#### WHAT YOU SHOULD DO
From the data underneath, reproduce exactly the stretch that begins at the line with "- i=3 at 19: cT0" and ends after the line with "at 50, both".

[MATERIALS PROVIDED Boundary: Start]

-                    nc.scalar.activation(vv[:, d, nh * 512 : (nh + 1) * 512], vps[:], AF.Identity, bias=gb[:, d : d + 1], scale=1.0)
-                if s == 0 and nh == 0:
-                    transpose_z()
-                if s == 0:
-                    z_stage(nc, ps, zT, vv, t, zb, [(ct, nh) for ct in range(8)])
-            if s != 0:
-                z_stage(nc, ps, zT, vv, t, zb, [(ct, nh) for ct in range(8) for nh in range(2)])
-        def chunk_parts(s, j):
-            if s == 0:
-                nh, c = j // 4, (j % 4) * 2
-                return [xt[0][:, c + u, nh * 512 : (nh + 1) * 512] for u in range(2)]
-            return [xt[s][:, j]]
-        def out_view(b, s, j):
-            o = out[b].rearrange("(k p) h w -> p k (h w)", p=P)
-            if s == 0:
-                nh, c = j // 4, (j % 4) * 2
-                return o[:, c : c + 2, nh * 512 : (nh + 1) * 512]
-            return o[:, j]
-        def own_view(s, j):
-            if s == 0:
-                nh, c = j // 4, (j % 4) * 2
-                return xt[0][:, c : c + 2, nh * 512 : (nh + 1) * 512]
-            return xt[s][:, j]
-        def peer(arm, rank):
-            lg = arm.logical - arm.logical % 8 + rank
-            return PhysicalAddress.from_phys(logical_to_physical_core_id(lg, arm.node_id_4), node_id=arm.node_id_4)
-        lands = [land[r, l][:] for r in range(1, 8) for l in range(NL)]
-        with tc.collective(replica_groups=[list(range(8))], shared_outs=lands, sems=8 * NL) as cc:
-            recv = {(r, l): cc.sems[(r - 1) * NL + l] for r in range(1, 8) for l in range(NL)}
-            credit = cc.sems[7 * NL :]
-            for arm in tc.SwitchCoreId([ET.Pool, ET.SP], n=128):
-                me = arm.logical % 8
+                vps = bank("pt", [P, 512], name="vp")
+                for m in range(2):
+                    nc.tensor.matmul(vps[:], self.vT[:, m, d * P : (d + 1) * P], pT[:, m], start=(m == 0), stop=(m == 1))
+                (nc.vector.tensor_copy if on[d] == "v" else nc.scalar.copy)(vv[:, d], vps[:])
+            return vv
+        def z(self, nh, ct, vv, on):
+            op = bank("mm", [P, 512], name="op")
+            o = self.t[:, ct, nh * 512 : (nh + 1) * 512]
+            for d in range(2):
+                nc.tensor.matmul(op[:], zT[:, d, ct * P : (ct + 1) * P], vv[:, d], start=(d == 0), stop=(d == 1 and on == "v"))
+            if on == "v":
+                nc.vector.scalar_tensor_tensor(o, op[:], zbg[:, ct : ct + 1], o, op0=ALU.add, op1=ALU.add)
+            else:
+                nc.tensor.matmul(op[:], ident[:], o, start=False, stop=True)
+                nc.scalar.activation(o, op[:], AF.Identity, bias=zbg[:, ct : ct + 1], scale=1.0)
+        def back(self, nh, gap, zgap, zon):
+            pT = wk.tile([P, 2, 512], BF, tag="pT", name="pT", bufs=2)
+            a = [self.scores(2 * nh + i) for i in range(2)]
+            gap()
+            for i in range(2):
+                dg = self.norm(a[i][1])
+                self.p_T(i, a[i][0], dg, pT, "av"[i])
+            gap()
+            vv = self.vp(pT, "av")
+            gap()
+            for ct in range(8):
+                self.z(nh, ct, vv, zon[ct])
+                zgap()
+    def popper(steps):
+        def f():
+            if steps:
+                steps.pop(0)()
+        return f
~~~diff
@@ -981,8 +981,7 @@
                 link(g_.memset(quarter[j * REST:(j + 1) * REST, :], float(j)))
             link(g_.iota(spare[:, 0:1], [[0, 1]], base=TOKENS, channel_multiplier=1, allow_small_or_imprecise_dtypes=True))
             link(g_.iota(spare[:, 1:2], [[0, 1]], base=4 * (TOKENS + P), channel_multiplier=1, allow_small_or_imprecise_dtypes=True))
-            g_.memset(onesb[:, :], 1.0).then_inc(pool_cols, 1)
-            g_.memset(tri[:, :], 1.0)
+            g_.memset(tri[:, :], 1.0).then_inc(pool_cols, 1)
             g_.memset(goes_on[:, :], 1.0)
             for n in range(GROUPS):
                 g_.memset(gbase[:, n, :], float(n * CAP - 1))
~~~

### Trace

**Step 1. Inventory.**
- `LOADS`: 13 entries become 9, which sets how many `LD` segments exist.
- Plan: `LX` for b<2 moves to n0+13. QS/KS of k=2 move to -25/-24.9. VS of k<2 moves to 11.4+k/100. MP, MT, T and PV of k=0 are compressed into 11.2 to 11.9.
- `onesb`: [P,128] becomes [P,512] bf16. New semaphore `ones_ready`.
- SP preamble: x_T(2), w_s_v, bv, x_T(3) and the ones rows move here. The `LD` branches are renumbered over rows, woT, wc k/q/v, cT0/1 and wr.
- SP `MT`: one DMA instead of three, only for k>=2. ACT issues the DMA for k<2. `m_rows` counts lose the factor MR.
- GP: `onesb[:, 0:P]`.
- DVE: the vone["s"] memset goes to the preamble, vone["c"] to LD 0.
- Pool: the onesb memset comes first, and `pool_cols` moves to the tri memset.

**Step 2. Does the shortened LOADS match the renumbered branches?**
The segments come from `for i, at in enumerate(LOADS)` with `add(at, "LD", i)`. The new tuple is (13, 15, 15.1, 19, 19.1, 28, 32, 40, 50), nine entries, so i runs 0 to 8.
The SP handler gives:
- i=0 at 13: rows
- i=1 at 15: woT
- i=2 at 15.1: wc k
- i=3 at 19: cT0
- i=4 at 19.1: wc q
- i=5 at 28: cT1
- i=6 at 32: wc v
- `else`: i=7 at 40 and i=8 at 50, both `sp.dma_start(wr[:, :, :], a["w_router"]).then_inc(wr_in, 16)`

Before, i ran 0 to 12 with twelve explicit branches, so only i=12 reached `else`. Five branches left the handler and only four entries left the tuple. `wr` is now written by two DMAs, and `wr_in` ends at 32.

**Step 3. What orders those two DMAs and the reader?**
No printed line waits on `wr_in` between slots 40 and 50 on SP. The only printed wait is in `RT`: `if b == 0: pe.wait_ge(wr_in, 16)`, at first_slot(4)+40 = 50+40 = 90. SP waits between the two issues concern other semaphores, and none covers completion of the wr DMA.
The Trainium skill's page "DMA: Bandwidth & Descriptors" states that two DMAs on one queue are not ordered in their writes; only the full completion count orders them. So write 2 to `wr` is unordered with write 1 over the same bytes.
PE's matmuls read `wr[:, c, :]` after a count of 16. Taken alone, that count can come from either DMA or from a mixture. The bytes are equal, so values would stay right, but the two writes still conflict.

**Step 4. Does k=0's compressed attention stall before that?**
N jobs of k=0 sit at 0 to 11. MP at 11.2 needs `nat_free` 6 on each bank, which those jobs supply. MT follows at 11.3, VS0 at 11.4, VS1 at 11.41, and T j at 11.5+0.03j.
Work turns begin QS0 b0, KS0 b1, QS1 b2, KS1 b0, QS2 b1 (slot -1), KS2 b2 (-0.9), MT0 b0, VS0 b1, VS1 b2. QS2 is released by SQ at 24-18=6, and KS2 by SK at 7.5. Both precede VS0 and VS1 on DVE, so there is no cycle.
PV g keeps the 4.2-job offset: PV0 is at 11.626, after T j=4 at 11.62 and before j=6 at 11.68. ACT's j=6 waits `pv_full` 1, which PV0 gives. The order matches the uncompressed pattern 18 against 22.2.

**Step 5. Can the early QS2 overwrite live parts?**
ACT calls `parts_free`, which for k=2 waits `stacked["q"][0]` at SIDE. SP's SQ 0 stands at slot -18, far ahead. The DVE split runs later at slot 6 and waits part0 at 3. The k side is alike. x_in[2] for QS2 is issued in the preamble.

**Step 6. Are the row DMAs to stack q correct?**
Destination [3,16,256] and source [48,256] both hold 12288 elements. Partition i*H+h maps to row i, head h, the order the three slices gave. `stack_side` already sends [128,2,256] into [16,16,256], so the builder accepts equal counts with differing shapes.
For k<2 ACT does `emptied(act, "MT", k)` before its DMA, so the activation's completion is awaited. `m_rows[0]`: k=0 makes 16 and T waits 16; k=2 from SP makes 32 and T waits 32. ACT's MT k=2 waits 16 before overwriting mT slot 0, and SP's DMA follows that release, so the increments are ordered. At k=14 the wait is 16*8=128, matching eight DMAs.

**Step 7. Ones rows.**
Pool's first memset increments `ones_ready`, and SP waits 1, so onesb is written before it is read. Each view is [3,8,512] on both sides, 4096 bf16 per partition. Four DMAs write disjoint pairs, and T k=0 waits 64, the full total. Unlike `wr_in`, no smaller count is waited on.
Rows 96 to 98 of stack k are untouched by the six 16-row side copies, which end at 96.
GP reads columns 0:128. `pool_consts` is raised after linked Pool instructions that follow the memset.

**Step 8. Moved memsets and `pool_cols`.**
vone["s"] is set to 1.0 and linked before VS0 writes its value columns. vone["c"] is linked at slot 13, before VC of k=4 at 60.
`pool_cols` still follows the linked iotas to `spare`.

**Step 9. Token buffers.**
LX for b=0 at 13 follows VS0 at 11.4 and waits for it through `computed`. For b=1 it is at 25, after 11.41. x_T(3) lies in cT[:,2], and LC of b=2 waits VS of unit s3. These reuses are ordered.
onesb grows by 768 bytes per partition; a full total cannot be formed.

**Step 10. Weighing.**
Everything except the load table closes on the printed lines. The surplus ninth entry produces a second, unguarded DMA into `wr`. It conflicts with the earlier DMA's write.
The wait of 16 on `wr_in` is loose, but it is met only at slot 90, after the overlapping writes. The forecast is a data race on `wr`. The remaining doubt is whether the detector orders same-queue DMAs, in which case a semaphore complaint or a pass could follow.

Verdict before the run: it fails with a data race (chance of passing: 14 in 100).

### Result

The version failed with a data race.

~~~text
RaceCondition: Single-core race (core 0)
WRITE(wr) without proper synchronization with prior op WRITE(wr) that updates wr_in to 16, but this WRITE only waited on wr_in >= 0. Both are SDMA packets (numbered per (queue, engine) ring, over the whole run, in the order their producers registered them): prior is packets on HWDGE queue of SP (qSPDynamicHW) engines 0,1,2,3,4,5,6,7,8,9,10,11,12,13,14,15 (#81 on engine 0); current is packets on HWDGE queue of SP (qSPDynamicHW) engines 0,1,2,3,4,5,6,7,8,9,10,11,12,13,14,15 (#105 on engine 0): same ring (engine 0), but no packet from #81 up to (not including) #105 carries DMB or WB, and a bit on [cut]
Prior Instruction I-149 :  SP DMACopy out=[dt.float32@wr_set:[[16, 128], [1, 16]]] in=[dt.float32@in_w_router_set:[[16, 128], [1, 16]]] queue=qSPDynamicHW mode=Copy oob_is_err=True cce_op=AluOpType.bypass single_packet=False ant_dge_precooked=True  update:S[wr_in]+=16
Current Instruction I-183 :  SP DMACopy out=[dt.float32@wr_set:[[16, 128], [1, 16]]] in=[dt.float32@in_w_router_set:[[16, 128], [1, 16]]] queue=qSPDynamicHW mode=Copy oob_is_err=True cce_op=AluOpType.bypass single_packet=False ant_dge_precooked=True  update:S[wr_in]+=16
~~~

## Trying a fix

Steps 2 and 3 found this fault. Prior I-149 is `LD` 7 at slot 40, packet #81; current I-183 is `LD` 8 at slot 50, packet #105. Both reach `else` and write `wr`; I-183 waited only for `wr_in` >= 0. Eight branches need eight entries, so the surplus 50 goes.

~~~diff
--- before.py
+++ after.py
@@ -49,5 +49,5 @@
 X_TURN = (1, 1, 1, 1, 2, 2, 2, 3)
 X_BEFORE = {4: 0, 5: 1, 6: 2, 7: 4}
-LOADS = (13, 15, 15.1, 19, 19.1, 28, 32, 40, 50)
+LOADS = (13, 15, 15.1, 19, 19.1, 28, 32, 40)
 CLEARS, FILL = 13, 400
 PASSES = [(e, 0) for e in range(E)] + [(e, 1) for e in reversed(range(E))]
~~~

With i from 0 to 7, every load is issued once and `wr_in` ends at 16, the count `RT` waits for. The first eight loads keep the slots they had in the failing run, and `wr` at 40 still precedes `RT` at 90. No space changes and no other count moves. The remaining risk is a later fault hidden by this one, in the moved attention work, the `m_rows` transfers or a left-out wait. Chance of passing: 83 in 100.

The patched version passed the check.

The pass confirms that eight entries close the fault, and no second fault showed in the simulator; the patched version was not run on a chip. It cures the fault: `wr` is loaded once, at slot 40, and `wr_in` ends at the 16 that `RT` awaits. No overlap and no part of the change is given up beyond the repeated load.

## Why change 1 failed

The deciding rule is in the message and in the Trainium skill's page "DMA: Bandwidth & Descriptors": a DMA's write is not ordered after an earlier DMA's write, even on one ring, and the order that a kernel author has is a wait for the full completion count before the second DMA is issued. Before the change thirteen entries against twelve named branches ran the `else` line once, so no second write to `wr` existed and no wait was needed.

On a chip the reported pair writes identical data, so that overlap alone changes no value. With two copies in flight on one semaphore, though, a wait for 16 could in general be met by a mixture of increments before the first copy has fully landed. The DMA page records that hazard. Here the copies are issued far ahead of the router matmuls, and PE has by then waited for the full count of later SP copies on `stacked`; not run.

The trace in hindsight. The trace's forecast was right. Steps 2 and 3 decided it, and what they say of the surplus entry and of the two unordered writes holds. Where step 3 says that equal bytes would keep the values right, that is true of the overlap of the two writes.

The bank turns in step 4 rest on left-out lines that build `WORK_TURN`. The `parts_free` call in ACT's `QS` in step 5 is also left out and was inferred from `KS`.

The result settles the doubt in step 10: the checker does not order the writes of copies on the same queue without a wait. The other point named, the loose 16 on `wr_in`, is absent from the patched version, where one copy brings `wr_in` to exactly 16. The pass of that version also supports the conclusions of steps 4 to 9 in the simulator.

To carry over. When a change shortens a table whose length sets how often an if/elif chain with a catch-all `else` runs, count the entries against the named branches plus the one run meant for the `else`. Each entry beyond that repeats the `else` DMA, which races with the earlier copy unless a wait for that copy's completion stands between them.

[MATERIALS PROVIDED Boundary: End]

#### EXERCISE RESULT
- i=3 at 19: cT0
- i=4 at 19.1: wc q
- i=5 at 28: cT1
- i=6 at 32: wc v
- `else`: i=7 at 40 and i=8 at 50, both `sp.dma_start(wr[:, :, :], a["w_router"]).then_inc(wr_in, 16)`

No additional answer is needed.